THE RECORDS>
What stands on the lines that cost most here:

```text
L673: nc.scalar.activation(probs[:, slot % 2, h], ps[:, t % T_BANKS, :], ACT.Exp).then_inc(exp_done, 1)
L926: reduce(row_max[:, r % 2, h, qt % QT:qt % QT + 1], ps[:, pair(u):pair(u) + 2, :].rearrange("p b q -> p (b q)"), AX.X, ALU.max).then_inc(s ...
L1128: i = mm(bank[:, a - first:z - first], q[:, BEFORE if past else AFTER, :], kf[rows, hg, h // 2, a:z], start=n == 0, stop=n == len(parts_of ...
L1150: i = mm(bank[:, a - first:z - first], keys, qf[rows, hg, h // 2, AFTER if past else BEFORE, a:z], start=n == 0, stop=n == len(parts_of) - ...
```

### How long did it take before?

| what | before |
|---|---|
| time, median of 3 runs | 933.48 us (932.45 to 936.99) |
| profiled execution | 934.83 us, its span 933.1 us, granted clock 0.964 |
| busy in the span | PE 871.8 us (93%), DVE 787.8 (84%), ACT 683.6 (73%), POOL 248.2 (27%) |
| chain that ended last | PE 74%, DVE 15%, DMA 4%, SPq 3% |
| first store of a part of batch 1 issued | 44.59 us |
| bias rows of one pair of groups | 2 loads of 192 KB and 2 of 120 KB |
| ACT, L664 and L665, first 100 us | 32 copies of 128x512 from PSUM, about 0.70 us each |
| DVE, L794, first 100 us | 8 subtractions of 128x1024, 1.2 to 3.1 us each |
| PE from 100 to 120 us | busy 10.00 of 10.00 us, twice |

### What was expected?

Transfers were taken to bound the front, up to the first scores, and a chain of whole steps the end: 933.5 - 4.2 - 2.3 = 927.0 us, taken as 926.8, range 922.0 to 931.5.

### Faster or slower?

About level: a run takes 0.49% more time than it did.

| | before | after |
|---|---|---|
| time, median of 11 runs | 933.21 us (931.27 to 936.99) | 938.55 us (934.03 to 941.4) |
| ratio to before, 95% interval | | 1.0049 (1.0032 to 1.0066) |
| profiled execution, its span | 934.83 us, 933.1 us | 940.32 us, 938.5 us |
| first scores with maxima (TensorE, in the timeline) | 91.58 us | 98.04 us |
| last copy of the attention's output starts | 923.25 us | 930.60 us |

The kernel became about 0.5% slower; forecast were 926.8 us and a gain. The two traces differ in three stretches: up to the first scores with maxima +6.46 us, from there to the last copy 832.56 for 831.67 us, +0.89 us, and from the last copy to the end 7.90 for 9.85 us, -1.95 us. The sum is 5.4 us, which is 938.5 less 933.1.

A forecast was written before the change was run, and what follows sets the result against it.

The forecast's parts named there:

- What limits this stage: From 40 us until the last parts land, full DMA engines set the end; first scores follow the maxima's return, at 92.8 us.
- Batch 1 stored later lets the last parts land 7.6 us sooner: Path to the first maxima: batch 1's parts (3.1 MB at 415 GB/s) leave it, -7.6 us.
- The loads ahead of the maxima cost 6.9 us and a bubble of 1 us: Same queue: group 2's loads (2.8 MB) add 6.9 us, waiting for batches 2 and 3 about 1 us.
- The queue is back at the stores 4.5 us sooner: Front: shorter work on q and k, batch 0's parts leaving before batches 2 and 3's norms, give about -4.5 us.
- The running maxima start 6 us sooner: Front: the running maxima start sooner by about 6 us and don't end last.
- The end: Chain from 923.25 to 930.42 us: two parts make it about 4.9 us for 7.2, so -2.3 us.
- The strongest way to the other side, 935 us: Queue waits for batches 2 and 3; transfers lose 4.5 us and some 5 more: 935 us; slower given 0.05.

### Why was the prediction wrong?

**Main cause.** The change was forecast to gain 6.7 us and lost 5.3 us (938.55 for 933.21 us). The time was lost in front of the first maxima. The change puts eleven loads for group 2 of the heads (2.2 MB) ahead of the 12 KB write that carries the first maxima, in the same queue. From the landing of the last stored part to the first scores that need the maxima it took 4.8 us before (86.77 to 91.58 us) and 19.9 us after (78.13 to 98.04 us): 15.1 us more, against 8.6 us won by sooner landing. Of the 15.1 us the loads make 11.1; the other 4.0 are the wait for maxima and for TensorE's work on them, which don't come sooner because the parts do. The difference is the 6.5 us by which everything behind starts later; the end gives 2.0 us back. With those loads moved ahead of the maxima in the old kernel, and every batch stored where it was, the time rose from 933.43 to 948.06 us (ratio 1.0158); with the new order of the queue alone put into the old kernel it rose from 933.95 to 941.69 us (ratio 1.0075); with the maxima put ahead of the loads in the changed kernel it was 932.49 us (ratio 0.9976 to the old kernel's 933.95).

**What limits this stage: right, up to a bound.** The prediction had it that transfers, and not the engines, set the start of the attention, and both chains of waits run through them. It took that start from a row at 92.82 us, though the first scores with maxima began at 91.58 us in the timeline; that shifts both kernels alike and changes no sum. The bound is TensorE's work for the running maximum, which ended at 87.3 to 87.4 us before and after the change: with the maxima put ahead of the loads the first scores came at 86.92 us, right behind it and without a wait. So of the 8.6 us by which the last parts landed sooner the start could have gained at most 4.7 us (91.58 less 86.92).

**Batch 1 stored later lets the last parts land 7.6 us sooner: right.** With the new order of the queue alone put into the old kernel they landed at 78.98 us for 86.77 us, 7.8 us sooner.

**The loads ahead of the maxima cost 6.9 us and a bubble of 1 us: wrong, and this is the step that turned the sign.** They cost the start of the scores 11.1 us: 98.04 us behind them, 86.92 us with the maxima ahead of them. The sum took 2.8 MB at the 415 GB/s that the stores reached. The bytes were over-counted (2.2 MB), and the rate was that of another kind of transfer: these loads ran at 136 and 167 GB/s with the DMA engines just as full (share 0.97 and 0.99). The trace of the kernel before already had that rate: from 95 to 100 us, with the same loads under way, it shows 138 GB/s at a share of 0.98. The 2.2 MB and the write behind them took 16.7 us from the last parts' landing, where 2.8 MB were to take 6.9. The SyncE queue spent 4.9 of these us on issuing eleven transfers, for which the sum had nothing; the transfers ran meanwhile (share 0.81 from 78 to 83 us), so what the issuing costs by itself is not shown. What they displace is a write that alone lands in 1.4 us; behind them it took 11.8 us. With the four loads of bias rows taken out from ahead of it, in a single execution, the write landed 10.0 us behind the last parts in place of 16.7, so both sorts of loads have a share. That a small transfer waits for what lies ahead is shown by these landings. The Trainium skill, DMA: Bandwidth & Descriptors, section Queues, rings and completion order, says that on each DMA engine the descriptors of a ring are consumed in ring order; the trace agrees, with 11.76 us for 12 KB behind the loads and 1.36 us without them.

TASK BRIEF>
Your answer should be a single number, namely how many lines of the data above hold "stop".

TASK OUTPUT>
2